ARMED NEUTRALITY

Adequate defences to serve our national and regional interests and to work with our genuine allies, free from globalist commitments and super-power rivalries.

We do not consider the USA to be " our traditional ally". The assistance given to New Zealand during World war 11 was based solely on US interests in the region; not to any sentimental or moral commitment to defend New Zealand. The USA has world-wide ambitions that mix global big business with a commitment to Israel. What the USA offers the world is a global consumer culture backed by guns where necessary.

Additionally, the USA has heavy investments in China as does China in the USA. Therefore the USA cannot come to New Zealand’s assistance in any conflict with China.

Naill Ferguson. (Professor of Financial History at the Stern School of Business, New York University; Senior Research Fellow at Oxford and at Hoover Institution, Stanford) states:

#….Since April 2002 the central banks of China and Hong Kong have bought $ 96 billion dollars of US Government securities." (Ferguson, COLOSSUS: THE RISE & FALL OF THE AMERICAN EMPIRE, NY,2004)

This means that " US is reliant on the central bank of the People’s Republic of China for the financing of about 4% per year of its federal borrowing".

Prof. Ferguson mentions the "GROWING INTERDEPENDENCE" between the economies of the USA and China.

We consider ant territorial threat to most likely come from Asia whose population is bursting at the seams, and where any war or natural catastrophe could prompt a mass population exodus, backed by force of arms.

In particular, China constitutes a specific and immediate threat, because of the infatuation our business and political leaders have for the Chinese economy. However, China’s economy is running amok, insatiable for oil and other resources, experiencing blackouts, rice shortages, soil erosion, flooding though climatic changes, mutation of viruses that could break into major pestilence at any time.
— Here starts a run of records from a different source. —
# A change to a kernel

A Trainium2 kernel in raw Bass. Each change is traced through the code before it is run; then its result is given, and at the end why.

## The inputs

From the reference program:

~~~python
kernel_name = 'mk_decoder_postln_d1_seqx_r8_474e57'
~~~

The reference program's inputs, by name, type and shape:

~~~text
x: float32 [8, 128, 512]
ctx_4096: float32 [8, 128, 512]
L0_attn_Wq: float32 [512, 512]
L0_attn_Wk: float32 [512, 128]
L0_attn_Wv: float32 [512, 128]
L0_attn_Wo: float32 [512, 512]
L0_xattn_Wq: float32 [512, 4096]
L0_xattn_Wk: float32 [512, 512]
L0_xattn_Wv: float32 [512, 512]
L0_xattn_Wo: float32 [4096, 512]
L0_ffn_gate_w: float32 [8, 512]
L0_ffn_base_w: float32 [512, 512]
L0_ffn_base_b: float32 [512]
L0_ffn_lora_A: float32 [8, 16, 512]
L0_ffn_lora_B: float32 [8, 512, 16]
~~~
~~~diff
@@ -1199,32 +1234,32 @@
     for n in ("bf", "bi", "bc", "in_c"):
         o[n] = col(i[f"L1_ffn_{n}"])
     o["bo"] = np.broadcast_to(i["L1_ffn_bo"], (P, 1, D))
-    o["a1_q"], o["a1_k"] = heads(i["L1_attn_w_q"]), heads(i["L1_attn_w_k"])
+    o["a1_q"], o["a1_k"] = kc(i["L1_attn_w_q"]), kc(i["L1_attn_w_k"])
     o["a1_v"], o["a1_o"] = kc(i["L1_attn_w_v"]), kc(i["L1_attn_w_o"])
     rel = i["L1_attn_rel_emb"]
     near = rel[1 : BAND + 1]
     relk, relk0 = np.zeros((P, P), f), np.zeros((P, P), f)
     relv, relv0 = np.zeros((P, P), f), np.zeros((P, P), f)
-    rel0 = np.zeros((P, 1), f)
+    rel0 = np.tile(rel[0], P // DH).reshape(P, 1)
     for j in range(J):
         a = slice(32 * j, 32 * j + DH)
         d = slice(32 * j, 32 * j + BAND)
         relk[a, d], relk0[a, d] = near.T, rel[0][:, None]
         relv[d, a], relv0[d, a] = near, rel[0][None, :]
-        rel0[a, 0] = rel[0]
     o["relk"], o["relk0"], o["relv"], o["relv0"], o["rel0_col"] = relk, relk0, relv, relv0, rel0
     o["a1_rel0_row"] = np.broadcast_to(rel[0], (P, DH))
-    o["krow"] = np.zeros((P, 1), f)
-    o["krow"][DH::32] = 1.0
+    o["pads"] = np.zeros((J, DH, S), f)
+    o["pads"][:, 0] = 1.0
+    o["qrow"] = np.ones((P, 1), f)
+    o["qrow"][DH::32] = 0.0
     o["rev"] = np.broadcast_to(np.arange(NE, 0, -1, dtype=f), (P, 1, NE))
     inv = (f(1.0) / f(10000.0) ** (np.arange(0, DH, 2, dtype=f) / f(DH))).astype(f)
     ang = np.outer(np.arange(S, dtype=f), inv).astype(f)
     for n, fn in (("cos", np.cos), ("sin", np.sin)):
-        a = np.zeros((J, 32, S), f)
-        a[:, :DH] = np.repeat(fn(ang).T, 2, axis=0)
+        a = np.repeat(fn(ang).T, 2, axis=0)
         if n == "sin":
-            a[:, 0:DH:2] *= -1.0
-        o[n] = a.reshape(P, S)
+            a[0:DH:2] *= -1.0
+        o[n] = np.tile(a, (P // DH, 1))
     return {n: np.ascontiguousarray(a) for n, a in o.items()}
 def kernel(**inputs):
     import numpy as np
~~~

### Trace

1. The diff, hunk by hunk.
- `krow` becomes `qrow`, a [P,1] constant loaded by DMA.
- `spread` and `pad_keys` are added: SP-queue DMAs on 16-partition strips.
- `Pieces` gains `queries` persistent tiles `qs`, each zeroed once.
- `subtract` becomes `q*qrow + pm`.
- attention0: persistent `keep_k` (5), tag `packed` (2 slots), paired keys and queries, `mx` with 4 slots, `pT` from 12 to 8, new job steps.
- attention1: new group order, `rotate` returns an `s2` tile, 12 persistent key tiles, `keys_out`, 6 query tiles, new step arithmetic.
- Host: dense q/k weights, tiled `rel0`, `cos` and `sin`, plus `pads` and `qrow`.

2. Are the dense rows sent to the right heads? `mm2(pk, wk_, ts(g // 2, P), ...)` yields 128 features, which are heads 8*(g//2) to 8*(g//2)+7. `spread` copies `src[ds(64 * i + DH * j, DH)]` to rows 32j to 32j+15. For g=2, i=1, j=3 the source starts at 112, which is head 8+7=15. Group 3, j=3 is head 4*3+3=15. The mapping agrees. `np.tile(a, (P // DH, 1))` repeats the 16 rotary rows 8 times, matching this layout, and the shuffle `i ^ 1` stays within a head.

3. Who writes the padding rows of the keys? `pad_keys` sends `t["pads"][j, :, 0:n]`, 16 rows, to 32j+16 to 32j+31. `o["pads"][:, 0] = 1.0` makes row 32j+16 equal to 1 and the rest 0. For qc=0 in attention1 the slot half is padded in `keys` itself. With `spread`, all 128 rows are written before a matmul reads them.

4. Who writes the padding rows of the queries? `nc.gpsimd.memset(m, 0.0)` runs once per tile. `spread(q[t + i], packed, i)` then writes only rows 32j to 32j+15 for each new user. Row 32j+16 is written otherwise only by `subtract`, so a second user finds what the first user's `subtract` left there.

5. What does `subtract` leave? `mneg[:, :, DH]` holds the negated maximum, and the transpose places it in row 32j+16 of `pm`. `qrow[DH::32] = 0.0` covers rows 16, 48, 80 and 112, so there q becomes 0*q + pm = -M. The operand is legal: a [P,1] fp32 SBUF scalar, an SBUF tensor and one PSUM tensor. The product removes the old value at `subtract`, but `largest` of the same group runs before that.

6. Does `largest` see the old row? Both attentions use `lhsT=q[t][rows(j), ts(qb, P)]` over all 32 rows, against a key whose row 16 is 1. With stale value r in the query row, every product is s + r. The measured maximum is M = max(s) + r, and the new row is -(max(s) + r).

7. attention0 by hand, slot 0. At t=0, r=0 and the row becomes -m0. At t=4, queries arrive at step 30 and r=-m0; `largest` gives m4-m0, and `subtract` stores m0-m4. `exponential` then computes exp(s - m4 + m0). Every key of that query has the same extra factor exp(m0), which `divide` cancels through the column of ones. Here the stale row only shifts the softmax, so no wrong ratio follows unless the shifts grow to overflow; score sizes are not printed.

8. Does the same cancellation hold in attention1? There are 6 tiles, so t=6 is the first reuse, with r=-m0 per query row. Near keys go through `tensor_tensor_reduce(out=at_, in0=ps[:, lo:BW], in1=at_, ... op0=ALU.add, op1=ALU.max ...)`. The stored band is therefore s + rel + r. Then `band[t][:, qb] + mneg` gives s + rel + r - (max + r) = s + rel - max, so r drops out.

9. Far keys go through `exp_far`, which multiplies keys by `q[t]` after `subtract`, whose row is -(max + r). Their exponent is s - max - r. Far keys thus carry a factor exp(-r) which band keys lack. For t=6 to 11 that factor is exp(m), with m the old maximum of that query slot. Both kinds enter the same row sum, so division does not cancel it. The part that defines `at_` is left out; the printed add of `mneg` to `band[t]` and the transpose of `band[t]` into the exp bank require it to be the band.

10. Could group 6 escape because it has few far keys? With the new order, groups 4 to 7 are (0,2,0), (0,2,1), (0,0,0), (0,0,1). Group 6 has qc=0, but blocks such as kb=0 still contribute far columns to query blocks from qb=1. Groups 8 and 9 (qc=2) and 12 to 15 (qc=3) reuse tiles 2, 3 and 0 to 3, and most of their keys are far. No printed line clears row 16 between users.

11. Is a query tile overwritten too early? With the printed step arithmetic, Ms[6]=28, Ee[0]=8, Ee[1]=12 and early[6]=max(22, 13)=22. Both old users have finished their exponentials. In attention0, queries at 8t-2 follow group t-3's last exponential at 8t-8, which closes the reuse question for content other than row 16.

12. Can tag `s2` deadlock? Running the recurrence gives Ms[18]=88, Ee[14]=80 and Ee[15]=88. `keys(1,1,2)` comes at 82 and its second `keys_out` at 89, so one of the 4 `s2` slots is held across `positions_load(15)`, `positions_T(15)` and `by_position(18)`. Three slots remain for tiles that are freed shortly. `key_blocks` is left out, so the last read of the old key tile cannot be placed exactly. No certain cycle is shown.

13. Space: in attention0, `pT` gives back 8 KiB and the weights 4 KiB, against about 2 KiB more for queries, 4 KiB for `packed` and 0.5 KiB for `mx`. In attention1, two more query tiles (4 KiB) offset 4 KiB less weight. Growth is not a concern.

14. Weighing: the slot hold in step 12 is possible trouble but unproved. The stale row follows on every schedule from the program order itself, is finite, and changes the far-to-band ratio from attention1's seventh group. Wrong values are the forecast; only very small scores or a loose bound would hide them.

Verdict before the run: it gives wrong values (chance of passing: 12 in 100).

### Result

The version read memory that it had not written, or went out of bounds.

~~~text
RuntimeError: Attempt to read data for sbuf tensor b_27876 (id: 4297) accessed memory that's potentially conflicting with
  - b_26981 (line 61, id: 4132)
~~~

Our region is becoming a centre of Chinese incursions. New Zealand should have no part of it. Yet we have aligned ourselves to China in a region that is going to become increasingly volatile in terms of military expansionism caused by food/population and energy crises. Into this mess we must add the further factors of nuclearised India, overpopulated Indonesia, pressures bearing on Russia and the USA’s response to the latter, and tensions in Burma, Thailand, Malaysia, Vietnam and between India and Pakistan…all of which China will seek to exploit.

China is continually expanding its presence in the pacific region by bribes of aid and trade with the small island nations to fulfil these plans. New Zealand is the latest of a string of island nations that have succumbed tom China’s embrace.

# The first step in implementing a realistic defence policy is simply to recognise that potential military threats to New Zealand do exist. Therefore it must be realised that the role of the armed forces should be to protect our vital interests in this region, NOT to serve as "peace keeping" forces to be dumped everywhere around the world at the command of the UNO or in the aftermath of some US adventure.

# Every able citizen must be capable of defending the nation if necessary. We look to the Swiss model for guidelines, where universal military service is only the beginning of a commitment to defence.

# New Zealand must look first to Australia in its foreign affairs and pursue an ANZAC Alliance that will create a united front towards Asia diplomatically, economically and militarily. We cannot rely on the USA for assistance in the event of a military threat.

# New Zealand should consider the areas of Polynesia and Melanesia as the ANZAC sphere of influence. We should consider Papua New Guinea as our first line of defence. Diplomatic, trade, economic and military co-operation should be developed throughout the Polynesia-Melanesia region, with the view to displacing Chinese and other influences.